The Best Leadership Advice: Forget the Golden Rule

Forget the Golden Rule. That's the best leadership advice, if you want to increase engagement in employees and volunteers. 

"What?  You'r ea pastor! You can't tell people that!" I know you’re thinking that. It's okay. 


In the workplace, I think we can do one better than practice the Golden Rule...not actually forget it.

Here’s what I mean:

Today, I dropped off my kids at school and my Kindergartner’s teacher handed me a “thank you” for volunteering this semester. What did she hand me as a thank you? You guessed it: meatballs. Let me be more specific: a meatball sandwich.

“So what?” you ask.

She understands the Platinum Rule from Ty Bennett’s “The Power of Influence” and the concepts taught in Gary Chapman’s “The 5 Love Languages of Appreciation in the Workplace.”
If you want to reward and thank your volunteers, employees and those you lead, you got to thank them the platinum way.

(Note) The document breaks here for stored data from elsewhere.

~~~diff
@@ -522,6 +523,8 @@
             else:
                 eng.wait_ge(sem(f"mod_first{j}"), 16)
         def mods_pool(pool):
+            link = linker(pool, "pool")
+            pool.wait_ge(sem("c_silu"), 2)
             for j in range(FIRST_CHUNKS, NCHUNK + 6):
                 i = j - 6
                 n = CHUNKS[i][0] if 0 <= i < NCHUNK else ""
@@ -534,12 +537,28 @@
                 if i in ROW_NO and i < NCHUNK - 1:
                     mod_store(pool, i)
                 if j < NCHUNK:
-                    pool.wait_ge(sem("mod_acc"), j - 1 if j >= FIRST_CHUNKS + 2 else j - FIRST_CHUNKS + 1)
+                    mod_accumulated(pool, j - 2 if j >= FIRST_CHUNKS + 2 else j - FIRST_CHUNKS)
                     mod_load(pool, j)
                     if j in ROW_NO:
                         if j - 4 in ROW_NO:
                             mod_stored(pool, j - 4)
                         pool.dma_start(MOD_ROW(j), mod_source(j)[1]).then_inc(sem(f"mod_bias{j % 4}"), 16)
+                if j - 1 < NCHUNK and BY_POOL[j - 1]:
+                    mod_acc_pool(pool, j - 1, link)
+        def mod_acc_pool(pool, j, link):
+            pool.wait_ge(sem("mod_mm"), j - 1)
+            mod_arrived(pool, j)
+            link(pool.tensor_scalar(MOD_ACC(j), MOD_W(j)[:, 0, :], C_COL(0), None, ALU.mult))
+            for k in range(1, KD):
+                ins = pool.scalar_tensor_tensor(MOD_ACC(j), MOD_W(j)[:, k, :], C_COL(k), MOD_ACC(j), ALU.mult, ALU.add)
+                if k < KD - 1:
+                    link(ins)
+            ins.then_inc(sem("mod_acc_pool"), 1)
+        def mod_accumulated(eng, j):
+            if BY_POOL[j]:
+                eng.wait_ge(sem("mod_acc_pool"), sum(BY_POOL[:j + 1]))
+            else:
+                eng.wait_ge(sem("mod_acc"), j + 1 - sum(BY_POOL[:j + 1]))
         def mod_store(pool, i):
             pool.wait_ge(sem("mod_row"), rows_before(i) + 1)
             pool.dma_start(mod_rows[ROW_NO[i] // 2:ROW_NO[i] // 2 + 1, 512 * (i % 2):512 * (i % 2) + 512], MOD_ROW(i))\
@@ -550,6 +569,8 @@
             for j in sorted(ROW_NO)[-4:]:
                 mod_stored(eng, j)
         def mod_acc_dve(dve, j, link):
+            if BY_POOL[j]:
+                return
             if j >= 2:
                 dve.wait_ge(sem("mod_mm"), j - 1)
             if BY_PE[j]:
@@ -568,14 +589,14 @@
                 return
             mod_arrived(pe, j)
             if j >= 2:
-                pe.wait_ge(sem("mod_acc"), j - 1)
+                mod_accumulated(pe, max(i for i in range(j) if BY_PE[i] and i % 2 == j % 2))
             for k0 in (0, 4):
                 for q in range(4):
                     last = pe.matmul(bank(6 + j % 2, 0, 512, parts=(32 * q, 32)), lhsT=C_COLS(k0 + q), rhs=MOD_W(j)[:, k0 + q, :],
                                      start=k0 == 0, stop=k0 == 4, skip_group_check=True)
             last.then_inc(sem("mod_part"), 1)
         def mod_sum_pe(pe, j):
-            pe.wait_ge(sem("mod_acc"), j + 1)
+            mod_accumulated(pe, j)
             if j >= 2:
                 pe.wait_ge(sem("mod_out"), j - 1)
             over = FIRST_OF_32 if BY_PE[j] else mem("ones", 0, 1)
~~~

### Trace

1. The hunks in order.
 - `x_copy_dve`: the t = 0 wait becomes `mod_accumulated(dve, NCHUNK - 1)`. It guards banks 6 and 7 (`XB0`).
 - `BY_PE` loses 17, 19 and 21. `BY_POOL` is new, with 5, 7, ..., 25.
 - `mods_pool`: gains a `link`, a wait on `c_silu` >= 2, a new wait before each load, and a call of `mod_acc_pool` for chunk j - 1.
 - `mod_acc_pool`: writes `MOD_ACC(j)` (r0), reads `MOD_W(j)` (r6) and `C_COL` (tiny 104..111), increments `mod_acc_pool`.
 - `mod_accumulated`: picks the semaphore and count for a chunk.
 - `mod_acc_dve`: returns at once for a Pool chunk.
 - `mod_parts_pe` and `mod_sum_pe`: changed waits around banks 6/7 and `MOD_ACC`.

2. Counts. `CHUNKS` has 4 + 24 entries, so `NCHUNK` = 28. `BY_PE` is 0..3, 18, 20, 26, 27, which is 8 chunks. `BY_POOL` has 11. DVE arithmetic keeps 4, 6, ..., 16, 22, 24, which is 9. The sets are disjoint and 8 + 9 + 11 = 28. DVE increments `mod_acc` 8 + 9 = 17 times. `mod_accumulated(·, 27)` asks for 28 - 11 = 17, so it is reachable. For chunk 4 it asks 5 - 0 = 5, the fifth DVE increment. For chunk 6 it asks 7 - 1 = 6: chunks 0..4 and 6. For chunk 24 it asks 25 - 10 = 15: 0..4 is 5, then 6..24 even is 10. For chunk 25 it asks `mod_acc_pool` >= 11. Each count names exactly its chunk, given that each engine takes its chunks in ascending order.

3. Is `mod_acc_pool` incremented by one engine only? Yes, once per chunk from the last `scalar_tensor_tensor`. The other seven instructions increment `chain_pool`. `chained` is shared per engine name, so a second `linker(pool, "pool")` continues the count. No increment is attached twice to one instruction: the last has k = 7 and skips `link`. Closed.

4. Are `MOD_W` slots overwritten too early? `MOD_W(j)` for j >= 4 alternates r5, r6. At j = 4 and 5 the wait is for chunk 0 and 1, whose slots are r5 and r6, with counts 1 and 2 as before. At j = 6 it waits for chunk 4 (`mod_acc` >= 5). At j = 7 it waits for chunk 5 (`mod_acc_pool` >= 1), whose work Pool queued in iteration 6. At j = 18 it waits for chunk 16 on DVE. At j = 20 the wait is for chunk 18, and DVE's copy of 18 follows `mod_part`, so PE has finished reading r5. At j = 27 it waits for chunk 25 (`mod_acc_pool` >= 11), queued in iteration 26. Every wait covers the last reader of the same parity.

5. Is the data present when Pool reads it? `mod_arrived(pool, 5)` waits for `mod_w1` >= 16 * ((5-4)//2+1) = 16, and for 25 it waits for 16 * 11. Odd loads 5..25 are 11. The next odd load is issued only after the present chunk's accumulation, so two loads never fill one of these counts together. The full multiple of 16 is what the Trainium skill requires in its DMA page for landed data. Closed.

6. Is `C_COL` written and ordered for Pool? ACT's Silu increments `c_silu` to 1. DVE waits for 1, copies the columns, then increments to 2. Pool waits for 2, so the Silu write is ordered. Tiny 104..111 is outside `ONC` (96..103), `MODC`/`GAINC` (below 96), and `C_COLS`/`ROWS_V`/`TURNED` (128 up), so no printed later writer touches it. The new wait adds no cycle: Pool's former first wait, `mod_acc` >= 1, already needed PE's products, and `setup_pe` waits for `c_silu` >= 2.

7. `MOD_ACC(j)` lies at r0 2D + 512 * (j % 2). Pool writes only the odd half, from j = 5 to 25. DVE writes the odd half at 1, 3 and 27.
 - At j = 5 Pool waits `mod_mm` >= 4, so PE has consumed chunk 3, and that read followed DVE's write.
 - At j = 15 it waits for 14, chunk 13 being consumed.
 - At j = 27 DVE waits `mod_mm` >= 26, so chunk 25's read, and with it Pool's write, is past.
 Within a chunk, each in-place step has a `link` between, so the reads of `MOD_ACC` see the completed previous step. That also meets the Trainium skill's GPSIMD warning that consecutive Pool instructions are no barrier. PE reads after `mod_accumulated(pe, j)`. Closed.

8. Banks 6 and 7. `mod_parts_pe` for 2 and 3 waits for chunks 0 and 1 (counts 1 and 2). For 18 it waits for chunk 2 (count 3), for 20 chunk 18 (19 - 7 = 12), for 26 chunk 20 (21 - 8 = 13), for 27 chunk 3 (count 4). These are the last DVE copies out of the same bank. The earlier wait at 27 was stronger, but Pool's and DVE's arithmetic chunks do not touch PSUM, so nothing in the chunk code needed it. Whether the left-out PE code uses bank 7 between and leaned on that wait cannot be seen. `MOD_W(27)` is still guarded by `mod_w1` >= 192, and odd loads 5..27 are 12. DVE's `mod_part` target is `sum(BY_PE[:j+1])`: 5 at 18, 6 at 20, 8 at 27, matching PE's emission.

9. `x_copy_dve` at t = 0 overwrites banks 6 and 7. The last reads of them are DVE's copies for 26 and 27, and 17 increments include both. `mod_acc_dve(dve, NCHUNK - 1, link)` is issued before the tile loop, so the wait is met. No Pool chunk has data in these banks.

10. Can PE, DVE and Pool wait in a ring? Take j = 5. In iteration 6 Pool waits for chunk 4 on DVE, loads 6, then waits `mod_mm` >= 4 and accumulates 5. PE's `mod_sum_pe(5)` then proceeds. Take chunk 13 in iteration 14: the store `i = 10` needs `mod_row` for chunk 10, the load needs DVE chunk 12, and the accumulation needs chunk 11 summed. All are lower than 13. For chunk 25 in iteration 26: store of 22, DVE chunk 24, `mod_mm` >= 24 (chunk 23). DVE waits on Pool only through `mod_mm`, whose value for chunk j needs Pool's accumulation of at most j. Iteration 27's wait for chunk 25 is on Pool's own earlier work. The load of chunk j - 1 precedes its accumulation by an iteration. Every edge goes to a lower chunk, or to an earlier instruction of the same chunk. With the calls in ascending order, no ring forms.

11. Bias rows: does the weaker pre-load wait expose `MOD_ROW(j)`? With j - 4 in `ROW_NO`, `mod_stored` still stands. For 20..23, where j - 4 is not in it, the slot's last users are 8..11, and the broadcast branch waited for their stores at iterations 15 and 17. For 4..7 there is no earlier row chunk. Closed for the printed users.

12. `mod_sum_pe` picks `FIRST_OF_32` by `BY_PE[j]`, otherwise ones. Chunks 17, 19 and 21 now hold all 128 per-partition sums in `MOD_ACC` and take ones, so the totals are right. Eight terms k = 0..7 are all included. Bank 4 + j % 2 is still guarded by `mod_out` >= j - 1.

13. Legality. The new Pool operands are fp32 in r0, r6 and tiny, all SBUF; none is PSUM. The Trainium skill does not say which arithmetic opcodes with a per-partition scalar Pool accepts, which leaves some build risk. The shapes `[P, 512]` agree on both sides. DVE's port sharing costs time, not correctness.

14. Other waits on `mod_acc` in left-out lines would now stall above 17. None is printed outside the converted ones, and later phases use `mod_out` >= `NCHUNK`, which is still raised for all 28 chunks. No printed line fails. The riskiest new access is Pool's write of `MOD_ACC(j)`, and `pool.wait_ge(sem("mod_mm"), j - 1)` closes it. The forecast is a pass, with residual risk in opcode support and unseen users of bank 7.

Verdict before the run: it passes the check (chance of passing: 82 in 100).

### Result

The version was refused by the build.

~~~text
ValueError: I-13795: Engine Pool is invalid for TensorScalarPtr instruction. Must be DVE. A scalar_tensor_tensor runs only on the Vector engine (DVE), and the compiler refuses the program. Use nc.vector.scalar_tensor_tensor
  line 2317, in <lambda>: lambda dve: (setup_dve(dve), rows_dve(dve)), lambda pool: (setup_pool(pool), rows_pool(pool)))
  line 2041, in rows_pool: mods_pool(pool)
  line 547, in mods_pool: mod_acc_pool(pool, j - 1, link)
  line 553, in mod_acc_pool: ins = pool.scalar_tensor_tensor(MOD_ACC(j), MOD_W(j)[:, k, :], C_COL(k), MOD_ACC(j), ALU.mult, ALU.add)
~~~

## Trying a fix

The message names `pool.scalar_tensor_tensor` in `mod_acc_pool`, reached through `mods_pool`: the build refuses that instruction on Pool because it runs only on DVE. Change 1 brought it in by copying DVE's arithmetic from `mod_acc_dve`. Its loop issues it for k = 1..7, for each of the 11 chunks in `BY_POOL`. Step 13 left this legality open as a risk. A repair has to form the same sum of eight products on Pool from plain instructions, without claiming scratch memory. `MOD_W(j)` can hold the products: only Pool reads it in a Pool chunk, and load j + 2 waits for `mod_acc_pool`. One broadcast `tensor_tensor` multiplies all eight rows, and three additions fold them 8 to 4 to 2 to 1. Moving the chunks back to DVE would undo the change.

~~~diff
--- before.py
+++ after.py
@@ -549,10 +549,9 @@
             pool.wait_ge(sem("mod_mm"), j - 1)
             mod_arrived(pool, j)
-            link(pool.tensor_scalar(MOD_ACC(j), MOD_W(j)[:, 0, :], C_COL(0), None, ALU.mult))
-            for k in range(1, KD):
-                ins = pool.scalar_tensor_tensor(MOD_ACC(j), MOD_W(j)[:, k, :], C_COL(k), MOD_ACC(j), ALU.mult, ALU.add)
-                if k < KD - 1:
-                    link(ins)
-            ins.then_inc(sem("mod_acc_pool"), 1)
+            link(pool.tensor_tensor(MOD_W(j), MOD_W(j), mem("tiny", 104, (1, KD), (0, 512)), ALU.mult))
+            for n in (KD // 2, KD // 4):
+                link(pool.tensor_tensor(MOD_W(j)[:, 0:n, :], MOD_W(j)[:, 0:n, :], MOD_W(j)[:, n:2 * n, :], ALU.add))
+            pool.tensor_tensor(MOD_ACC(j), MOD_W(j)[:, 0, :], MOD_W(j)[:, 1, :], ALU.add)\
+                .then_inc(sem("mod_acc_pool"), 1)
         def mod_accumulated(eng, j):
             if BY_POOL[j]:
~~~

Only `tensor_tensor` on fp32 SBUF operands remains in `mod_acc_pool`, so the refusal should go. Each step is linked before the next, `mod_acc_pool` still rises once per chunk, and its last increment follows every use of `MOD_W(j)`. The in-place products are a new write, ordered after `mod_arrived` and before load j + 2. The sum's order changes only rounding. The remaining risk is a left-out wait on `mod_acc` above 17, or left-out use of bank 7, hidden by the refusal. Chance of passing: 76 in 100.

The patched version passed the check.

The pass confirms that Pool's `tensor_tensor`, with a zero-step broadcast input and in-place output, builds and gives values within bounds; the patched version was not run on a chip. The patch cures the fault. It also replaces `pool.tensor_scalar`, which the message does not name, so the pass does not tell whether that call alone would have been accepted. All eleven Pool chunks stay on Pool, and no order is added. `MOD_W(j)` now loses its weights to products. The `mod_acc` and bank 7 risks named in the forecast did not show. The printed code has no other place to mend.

According to Ty Bennett,The Platinum Rule goes beyond the golden rule. The golden rule is to treat others as you’d like to be treated. That’s absolutely great advice. It means treating people with respect and dignity and kindness, etc. But The Platinum Rule goes beyond that. It’s about appreciation, love, and reward. The Platinum Rule is to “treat other people the way they want to be treated.”  

In my words, reward people as they want to be rewarded.

This is exactly what Chapman gets at with his book on workplace appreciation. In Chapman’s flagship book, he recognized people show love and want to receive love in 5 ways: words of affirmation, physical touch, quality time, gifts, and acts of service.  We all primarily feel loved when we receive a couple of these actions. The same is true for those you lead.

Here’s how meatballs came about. I’ve been serving in Kindergarten for two years. When my middle son was in this class, the teacher made a dessert to give to her volunteers. I think I took the desert and said, “Thanks. I’m not really into deserts. Give me savory anytime.” (And I wasn’t rude in my delivery, merely conversational and humorous…I hope).

The next time she wanted to thank her volunteers, she handed me a paper sack and inside was a meatball sandwich. She lived out the platinum rule and though I don’t expect a thank you for volunteering, I’m always ecstatic to receive that savory sandwich. Today was that day.

If you want to have an engaged group of people, practice the Platinum Rule. Learn what motivates them. Learn what fills their appreciation tanks. How? Ask! Ask them what way(s) would they want to know they're appreciated? If it’s a gift, ask “What kind of gift? A meatball sandwich?” If it’s a word of encouragement, as “do you like a private spoken word? A note? Do you like public recognition?” Ask the question and then do it.

John Maxwell said this about leading people, “I am more successful when I:
    Listen well enough to lead through their eyes.
    Relate well enough to communicate with their hearts.
    Work well enough to place tools in their hands.
    Think well enough to challenge and expand their minds.”

If you want engaged people, forget the Golden Rule. Practice The Platinum Rule. Reward them in a way they want to be rewarded and watch the results.